Employing the conformational change of the hER-α LBD in a genetic AND-gate can be achieved through a plethora of different approaches. However, in each instance a fusion protein needs to be constructed that capitalizes on the ligand-induced convergence of the termini. Furthermore, rather than connecting the NahR and the hER-α LBD in series in the circuit architecture, implementing their expression concurrently would decrease the reporter synthesis response time. These conditions were met using a tripartite split GFP-protein, as schematically shown in fig. 5. Two GFP gene residues, corresponding to beta-sheet 10 and 11 of the GFP beta barrel motif, were attached to each respective side of the hER-α LBD with appropriate linkers. The remaining GFP, GFP1-9, was put downstream Psal – under regulation of NahR. Cabantous et al. iteratively mined the optimal split sites of the GFP for spontaneous self-assembly upon association [40]. Thus , upon expression of the GFP10- hER-α LBD-GFP11 and GFP1-9, and subsequent antagonistic ligand interaction with the hER-α LBD, self-assembly of the fluorophore ought to occur. Similar results have been reported with a two-split GFP hER-α LBD fusion protein [30] [41]. The added benefit of utilizing a tripartite split GFP with smaller GFP-tags affixed to the hER-α LBD is that somewhat equidistantly split proteins have generally shown either high levels of aggregation or high background noise [30].

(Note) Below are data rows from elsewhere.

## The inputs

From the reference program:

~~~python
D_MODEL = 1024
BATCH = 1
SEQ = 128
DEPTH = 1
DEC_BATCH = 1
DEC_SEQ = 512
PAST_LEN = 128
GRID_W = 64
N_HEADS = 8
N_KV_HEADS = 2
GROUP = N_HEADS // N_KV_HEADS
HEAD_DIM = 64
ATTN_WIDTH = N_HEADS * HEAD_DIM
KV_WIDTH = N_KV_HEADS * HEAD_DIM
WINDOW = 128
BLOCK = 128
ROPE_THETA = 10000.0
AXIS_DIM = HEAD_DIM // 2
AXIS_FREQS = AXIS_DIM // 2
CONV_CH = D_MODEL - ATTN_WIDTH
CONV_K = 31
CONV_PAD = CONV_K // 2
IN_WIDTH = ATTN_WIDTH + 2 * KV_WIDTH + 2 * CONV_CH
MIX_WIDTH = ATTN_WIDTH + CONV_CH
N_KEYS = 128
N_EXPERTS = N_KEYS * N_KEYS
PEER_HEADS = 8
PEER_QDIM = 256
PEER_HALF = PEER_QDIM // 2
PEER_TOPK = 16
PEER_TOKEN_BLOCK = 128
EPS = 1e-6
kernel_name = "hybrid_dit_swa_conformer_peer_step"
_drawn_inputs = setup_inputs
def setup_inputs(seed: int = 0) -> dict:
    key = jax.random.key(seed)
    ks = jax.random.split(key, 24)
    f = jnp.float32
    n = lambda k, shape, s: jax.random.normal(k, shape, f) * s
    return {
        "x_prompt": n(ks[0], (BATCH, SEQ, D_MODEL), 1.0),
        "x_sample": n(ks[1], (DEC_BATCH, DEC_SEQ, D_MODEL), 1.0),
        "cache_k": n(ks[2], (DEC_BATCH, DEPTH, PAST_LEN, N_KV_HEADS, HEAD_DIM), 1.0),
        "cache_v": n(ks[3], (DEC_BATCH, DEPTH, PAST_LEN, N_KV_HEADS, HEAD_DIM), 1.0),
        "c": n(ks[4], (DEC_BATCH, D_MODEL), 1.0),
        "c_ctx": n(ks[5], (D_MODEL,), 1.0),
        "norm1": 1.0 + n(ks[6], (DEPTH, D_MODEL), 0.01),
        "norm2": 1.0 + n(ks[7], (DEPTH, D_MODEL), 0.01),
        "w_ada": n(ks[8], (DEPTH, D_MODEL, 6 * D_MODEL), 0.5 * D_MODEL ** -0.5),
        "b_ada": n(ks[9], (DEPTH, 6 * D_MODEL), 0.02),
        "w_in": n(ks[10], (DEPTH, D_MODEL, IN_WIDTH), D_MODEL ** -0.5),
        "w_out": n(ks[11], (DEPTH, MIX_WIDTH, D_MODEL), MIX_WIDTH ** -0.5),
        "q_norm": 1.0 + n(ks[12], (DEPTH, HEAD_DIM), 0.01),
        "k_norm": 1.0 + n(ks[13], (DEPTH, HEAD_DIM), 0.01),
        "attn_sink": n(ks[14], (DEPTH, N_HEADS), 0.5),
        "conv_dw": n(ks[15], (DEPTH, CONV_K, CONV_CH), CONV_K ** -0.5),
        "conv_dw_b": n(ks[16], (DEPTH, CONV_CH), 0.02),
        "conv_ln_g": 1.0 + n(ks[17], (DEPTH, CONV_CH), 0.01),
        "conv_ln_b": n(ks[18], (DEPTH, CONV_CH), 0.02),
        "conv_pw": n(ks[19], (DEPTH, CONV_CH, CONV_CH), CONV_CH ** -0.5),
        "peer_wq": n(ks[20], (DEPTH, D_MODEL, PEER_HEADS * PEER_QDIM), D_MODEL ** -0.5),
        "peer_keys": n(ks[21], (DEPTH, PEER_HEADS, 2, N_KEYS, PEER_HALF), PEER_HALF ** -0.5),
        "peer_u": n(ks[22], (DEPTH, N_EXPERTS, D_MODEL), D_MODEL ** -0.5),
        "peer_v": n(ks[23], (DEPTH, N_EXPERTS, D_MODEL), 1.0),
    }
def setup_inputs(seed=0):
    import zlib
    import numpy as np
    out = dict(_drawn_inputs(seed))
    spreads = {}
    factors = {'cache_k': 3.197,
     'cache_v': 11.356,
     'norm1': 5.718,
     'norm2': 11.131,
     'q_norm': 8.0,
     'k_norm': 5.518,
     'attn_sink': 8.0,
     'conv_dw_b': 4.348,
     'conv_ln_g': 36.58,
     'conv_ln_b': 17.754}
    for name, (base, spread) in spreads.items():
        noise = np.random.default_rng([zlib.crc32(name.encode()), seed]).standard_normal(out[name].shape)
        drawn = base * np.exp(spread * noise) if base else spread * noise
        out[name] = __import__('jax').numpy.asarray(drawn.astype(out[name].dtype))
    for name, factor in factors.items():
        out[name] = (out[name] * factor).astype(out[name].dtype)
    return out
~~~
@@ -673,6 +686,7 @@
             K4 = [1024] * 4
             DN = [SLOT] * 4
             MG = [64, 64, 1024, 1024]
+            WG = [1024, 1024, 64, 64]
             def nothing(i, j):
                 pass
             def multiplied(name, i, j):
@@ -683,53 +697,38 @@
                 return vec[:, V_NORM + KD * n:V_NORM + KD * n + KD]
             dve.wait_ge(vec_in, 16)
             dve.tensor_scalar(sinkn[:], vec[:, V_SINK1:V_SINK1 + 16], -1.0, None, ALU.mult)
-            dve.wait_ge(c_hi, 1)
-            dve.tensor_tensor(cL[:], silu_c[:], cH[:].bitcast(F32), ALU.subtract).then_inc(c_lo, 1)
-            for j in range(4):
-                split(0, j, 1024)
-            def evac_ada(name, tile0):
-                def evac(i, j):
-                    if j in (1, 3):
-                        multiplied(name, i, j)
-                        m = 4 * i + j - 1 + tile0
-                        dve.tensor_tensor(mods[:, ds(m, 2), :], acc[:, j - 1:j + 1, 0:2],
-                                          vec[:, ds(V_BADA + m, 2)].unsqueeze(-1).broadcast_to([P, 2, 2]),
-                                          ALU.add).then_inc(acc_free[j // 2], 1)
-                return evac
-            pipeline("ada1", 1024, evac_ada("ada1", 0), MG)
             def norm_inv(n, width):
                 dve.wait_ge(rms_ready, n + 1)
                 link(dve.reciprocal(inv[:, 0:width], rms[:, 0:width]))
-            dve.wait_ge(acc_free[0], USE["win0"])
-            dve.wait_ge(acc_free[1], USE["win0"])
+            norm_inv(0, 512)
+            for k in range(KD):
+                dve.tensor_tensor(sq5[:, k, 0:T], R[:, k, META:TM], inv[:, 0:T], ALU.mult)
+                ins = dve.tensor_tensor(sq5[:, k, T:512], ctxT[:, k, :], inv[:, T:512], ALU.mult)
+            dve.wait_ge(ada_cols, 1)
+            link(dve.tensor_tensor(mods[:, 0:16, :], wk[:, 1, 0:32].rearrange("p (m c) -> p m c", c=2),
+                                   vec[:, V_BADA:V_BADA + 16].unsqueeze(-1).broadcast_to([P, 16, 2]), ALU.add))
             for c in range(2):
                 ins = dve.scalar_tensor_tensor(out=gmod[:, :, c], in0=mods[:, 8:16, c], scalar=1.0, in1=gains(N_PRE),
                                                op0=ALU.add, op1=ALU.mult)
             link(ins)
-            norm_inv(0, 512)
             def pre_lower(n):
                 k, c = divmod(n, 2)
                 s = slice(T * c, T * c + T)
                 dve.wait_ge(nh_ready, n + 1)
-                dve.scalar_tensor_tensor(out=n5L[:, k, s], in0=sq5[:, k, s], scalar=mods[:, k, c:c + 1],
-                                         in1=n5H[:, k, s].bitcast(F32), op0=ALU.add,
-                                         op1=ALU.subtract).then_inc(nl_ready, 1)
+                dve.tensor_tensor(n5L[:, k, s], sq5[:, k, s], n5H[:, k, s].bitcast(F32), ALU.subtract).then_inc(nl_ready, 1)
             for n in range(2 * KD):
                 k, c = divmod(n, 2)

To alleviate the host of constant expression of the heterologous proteins, both nahR and the GFP10- hER-α LBD-GFP11 were put downstream lac o with the lac repressor lacI constitutively expressed. Thus, the system remains repressed until addition of a ligand inducing an allosteric shift and subsequent disassociation of the repressor [42]. The final system model can be found in fig. 6.

Design of fusion protein linkers

The choice of linkers was evaluated using the open-source software PyMOL. Crystal structures of the human estrogen receptor alpha were acquired at the NCBI gene bank [43] [44]. The sequence of ligand-free hER-α LBD and antagonist-hER-α LBD complex were analyzed and the distance between the two termini was measured using the PyMOL wizard tool. The former measured a total distance of approximately 38 Å with clear steric hindrance while the latter approximately 21 Å with limited to no steric hindrance. Thus, only linkers longer than 11 Å were considered adequate candidates. Ultimately, glycine-serine linkers were chosen due to their flexibility, which was needed for mobility of the two GFP fragments [45] [46]. Two different linker sizes were picked, corresponding to 6 a.a and 12 a.a respectively.